The task: The entries follow. Copy every line in which "seed" appears.
-- Raw data follows --
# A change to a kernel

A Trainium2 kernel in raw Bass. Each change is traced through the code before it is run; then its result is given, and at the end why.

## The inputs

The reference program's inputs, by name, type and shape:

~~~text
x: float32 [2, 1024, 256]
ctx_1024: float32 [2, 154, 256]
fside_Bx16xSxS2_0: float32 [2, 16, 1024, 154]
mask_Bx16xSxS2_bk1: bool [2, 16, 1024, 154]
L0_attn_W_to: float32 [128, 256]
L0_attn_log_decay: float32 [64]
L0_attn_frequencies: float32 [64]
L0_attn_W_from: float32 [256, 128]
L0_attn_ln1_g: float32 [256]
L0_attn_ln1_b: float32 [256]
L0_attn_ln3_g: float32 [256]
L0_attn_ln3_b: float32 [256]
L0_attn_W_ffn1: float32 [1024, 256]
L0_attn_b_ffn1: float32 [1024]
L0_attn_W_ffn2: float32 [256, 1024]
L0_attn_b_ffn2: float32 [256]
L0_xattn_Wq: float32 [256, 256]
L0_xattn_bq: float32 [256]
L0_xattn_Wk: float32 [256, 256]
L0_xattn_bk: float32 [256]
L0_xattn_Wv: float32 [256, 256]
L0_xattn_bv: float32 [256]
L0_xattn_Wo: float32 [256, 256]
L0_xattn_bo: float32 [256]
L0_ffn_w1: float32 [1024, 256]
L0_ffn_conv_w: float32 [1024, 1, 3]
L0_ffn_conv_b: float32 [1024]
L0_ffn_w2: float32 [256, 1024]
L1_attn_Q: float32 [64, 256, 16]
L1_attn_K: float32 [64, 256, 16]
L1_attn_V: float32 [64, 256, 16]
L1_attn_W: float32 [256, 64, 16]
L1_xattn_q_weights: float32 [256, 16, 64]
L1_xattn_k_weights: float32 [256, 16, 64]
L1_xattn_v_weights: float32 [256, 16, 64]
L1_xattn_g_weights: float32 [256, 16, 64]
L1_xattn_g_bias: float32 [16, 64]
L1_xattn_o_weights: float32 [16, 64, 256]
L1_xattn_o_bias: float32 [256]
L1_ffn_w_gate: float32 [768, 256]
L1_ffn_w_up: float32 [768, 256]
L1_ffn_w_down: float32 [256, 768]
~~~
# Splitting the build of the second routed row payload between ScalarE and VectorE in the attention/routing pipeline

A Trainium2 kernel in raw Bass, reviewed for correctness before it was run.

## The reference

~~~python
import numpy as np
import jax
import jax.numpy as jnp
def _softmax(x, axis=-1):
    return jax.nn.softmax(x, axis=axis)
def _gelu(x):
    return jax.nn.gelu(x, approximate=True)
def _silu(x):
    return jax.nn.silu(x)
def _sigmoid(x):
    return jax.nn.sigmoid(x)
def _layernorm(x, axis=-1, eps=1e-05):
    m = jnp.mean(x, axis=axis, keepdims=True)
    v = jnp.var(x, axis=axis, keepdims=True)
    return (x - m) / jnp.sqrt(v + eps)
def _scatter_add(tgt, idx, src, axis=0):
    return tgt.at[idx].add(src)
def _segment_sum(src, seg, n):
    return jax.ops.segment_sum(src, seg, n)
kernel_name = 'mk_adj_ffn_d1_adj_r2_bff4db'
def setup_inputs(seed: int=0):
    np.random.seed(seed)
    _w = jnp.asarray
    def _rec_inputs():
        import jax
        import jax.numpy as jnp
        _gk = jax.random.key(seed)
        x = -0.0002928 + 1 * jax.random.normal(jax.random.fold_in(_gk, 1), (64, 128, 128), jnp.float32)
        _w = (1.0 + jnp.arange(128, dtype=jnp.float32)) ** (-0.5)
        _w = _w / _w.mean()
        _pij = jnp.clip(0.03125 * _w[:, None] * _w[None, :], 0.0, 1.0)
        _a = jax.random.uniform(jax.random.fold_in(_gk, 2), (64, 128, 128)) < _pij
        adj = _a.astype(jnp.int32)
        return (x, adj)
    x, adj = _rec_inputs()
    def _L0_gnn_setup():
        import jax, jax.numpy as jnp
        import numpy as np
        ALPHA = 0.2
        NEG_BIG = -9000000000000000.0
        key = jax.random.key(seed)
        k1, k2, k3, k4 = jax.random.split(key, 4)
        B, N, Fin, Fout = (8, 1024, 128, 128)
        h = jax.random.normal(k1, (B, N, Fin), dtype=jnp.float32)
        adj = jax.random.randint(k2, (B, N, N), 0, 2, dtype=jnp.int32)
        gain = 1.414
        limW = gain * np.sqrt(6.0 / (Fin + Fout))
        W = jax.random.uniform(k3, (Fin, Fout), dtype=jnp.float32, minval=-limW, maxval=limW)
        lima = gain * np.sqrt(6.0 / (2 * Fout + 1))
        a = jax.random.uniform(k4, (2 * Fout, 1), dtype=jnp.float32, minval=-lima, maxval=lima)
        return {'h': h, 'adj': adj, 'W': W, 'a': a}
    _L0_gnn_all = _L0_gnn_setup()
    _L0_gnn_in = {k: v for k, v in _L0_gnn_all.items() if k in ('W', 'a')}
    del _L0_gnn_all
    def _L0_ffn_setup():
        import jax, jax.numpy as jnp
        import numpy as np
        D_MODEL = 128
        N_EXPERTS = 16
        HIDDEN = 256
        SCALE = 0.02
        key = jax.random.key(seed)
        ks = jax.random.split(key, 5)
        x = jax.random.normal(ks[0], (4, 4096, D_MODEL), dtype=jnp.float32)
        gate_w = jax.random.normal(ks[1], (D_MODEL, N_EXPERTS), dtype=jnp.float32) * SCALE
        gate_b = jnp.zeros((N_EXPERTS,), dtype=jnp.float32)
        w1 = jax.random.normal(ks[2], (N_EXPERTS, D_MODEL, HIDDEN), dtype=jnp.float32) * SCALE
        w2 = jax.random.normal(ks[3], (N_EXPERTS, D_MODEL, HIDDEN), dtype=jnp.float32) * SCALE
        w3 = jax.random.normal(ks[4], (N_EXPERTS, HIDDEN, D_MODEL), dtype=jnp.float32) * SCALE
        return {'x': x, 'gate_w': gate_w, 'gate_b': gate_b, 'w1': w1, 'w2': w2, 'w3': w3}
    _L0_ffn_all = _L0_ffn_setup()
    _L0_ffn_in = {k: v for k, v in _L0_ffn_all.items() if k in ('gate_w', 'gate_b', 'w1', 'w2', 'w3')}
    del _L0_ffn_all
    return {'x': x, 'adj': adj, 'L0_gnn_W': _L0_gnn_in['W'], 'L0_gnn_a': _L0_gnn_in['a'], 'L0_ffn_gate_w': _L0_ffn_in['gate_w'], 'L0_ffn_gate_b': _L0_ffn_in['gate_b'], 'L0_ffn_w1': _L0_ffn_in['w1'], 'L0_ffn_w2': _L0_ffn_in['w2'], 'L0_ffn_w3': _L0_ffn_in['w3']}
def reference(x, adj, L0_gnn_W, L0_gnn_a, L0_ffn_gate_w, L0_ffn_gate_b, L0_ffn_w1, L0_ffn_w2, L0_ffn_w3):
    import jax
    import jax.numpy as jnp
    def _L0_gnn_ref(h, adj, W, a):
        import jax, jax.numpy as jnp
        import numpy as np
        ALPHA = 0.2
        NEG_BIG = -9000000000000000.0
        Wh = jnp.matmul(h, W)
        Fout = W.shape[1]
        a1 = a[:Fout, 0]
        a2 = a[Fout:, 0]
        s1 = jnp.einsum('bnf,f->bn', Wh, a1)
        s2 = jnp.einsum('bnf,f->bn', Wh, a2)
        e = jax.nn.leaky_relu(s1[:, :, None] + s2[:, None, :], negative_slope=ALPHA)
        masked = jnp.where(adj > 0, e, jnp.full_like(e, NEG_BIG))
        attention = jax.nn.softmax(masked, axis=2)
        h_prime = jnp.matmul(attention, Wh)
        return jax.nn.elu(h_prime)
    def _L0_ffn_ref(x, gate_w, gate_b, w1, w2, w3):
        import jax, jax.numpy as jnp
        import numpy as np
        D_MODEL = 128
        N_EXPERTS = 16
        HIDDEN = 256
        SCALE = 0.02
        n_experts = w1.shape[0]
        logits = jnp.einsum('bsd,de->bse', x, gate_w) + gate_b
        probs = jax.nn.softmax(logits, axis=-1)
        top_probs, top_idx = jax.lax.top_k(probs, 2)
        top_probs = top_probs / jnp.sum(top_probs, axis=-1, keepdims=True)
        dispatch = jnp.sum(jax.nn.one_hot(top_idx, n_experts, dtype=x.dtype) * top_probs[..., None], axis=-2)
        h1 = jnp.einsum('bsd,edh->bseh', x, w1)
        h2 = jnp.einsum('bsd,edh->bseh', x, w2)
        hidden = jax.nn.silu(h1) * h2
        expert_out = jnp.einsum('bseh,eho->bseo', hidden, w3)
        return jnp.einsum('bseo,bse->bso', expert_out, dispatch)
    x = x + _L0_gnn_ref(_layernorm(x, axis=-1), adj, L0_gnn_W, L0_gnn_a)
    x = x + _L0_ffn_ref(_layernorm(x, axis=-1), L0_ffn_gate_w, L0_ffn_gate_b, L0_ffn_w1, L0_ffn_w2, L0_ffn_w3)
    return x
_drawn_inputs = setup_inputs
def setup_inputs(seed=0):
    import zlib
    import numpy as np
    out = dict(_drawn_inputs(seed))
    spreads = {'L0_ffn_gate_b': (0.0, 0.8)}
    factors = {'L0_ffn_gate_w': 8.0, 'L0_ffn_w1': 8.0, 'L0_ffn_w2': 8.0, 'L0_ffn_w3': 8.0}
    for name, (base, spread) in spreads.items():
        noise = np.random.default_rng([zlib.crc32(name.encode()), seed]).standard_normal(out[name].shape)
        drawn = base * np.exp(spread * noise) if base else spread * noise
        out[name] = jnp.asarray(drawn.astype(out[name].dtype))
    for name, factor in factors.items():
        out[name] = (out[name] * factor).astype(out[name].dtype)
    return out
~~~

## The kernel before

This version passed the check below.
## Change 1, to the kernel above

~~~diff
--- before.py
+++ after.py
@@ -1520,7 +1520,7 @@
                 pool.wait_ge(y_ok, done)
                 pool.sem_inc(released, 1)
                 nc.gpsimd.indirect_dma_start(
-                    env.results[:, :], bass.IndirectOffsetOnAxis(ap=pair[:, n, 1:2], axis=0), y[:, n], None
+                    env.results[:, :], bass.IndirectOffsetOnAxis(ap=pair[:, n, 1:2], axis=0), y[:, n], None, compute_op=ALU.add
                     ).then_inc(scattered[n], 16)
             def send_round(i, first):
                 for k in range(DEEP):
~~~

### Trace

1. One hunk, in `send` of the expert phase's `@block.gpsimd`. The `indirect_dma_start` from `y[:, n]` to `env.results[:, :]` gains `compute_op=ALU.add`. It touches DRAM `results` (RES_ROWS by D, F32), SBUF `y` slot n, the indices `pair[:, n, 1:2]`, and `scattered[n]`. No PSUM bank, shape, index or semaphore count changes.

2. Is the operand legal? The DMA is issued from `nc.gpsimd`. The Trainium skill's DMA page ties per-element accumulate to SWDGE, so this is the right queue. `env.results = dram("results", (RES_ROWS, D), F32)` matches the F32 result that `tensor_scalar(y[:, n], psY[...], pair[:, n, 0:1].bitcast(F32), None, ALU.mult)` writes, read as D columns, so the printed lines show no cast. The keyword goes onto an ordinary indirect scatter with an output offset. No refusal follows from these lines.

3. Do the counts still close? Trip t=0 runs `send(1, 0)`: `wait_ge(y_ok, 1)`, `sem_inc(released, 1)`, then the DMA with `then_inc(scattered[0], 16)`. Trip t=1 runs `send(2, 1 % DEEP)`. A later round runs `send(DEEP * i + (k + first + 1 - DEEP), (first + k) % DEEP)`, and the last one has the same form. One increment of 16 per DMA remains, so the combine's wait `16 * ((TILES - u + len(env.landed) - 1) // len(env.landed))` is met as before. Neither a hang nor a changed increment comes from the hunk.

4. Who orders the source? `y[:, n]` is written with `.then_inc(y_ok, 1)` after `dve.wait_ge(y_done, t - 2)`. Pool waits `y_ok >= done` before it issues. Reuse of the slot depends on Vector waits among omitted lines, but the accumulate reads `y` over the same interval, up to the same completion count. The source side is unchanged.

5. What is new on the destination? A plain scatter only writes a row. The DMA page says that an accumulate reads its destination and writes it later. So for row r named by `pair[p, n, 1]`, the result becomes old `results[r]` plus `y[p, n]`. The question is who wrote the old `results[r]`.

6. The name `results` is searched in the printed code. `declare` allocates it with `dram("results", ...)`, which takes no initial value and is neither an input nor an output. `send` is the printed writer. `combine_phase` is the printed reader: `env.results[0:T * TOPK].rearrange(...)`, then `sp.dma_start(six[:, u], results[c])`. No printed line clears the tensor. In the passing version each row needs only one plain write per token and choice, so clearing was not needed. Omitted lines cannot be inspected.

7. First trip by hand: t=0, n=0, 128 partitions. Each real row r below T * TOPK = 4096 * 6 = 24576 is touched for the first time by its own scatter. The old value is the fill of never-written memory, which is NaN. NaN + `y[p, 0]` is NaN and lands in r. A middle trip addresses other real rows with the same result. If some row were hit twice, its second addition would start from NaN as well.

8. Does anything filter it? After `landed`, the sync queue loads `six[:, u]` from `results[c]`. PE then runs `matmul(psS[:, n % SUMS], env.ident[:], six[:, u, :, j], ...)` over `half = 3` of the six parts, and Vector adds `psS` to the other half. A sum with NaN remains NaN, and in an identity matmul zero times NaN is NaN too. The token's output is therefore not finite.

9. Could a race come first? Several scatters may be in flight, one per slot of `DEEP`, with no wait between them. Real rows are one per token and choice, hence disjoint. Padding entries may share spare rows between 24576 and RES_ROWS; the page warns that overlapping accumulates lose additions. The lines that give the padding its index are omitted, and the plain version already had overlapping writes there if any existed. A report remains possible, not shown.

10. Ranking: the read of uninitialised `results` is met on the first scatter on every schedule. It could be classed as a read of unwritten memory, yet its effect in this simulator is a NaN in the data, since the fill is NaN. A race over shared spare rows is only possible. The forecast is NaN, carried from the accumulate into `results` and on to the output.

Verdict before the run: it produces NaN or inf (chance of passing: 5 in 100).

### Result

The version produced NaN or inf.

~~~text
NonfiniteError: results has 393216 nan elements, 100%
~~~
-- Raw data concluded --
Problem solution:
def setup_inputs(seed: int=0):
    np.random.seed(seed)
        _gk = jax.random.key(seed)
        key = jax.random.key(seed)
        key = jax.random.key(seed)
def setup_inputs(seed=0):
    out = dict(_drawn_inputs(seed))
        noise = np.random.default_rng([zlib.crc32(name.encode()), seed]).standard_normal(out[name].shape)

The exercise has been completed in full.